■ TASK TO COMPLETE ■
Copy out the data line by line exactly, from its start to the line bearing "### What does", inclusive.

Collected data entries:
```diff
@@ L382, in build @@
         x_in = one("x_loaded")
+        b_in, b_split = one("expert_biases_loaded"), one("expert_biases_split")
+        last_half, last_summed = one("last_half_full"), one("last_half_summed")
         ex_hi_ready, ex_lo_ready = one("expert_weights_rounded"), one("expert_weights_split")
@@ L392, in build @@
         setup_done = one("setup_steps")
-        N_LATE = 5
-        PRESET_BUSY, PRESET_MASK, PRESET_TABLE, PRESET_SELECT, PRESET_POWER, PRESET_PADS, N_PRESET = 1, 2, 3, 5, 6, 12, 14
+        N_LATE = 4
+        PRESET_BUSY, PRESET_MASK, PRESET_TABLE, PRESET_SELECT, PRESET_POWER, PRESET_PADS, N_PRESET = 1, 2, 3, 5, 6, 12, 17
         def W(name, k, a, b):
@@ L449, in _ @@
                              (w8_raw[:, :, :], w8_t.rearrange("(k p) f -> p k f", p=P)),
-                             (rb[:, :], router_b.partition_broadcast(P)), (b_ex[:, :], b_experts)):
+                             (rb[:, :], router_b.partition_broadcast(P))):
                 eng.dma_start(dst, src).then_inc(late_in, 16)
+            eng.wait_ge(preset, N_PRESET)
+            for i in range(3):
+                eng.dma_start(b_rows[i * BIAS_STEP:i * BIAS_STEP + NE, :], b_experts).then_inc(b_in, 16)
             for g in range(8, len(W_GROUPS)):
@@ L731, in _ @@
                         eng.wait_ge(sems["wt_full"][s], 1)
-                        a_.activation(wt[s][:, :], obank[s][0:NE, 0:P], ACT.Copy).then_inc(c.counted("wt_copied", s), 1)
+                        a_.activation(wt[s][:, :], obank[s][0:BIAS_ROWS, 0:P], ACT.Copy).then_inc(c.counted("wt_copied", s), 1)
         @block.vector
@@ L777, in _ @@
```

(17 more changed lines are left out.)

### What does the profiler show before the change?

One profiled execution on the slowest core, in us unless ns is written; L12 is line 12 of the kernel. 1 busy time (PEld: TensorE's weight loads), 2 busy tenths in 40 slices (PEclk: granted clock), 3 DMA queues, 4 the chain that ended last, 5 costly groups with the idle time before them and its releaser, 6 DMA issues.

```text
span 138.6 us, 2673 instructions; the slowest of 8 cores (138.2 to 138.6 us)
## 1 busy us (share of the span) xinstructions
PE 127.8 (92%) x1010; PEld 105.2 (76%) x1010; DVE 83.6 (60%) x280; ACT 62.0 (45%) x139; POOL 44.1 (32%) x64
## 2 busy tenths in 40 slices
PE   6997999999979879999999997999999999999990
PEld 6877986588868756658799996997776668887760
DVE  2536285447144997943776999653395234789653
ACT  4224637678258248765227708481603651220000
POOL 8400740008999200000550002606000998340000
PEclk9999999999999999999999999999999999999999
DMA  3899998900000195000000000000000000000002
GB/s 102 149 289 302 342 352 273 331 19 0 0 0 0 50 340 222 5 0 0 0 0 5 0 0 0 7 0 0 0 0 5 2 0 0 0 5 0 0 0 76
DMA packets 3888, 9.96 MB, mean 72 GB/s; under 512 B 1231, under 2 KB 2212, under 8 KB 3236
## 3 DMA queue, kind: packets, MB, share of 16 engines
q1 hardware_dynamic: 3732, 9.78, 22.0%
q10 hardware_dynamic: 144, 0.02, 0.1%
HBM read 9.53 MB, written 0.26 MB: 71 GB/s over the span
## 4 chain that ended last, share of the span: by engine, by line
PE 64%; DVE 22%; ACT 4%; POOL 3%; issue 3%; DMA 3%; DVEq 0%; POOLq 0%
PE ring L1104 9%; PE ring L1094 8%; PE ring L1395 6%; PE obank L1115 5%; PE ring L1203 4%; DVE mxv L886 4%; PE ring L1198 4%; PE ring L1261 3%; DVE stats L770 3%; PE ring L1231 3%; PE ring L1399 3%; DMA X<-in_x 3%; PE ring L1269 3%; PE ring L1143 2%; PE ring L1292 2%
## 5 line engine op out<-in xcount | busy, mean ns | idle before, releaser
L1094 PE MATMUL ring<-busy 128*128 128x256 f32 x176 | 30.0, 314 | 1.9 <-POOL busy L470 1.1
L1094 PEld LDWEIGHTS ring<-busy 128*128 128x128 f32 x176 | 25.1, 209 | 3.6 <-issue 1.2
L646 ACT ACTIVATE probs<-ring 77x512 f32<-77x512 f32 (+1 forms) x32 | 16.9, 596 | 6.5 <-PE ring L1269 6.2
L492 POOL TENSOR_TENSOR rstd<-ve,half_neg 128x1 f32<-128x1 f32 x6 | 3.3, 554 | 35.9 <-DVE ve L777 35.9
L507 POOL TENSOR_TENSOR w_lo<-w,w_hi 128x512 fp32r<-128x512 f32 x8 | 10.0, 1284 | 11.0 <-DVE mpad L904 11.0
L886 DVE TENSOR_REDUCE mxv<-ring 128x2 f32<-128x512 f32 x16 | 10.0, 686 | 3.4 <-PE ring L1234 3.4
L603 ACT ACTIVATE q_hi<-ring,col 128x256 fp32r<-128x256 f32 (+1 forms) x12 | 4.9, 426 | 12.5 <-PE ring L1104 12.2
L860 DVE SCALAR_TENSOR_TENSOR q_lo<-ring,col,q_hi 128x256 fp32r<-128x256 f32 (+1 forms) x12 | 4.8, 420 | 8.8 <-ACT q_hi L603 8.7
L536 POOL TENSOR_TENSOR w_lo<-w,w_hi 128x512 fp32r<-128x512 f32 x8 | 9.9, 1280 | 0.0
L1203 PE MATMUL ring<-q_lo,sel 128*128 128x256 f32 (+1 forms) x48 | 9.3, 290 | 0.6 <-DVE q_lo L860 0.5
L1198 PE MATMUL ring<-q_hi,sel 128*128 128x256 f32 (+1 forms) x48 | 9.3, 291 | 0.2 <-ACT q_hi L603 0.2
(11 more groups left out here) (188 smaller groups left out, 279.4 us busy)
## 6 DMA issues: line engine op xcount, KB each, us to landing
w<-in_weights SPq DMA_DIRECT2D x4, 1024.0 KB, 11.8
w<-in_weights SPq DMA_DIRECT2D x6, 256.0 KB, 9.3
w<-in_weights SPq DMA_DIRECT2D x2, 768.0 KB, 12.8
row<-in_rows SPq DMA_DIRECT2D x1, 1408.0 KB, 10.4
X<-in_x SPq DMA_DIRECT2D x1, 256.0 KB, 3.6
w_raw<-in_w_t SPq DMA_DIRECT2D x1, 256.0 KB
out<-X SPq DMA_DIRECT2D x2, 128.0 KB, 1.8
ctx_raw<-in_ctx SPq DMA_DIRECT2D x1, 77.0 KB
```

■ FINISHED TASK ■
```diff
@@ L382, in build @@
         x_in = one("x_loaded")
+        b_in, b_split = one("expert_biases_loaded"), one("expert_biases_split")
+        last_half, last_summed = one("last_half_full"), one("last_half_summed")
         ex_hi_ready, ex_lo_ready = one("expert_weights_rounded"), one("expert_weights_split")
@@ L392, in build @@
         setup_done = one("setup_steps")
-        N_LATE = 5
-        PRESET_BUSY, PRESET_MASK, PRESET_TABLE, PRESET_SELECT, PRESET_POWER, PRESET_PADS, N_PRESET = 1, 2, 3, 5, 6, 12, 14
+        N_LATE = 4
+        PRESET_BUSY, PRESET_MASK, PRESET_TABLE, PRESET_SELECT, PRESET_POWER, PRESET_PADS, N_PRESET = 1, 2, 3, 5, 6, 12, 17
         def W(name, k, a, b):
@@ L449, in _ @@
                              (w8_raw[:, :, :], w8_t.rearrange("(k p) f -> p k f", p=P)),
-                             (rb[:, :], router_b.partition_broadcast(P)), (b_ex[:, :], b_experts)):
+                             (rb[:, :], router_b.partition_broadcast(P))):
                 eng.dma_start(dst, src).then_inc(late_in, 16)
+            eng.wait_ge(preset, N_PRESET)
+            for i in range(3):
+                eng.dma_start(b_rows[i * BIAS_STEP:i * BIAS_STEP + NE, :], b_experts).then_inc(b_in, 16)
             for g in range(8, len(W_GROUPS)):
@@ L731, in _ @@
                         eng.wait_ge(sems["wt_full"][s], 1)
-                        a_.activation(wt[s][:, :], obank[s][0:NE, 0:P], ACT.Copy).then_inc(c.counted("wt_copied", s), 1)
+                        a_.activation(wt[s][:, :], obank[s][0:BIAS_ROWS, 0:P], ACT.Copy).then_inc(c.counted("wt_copied", s), 1)
         @block.vector
@@ L777, in _ @@
```

(17 more changed lines are left out.)

### What does the profiler show before the change?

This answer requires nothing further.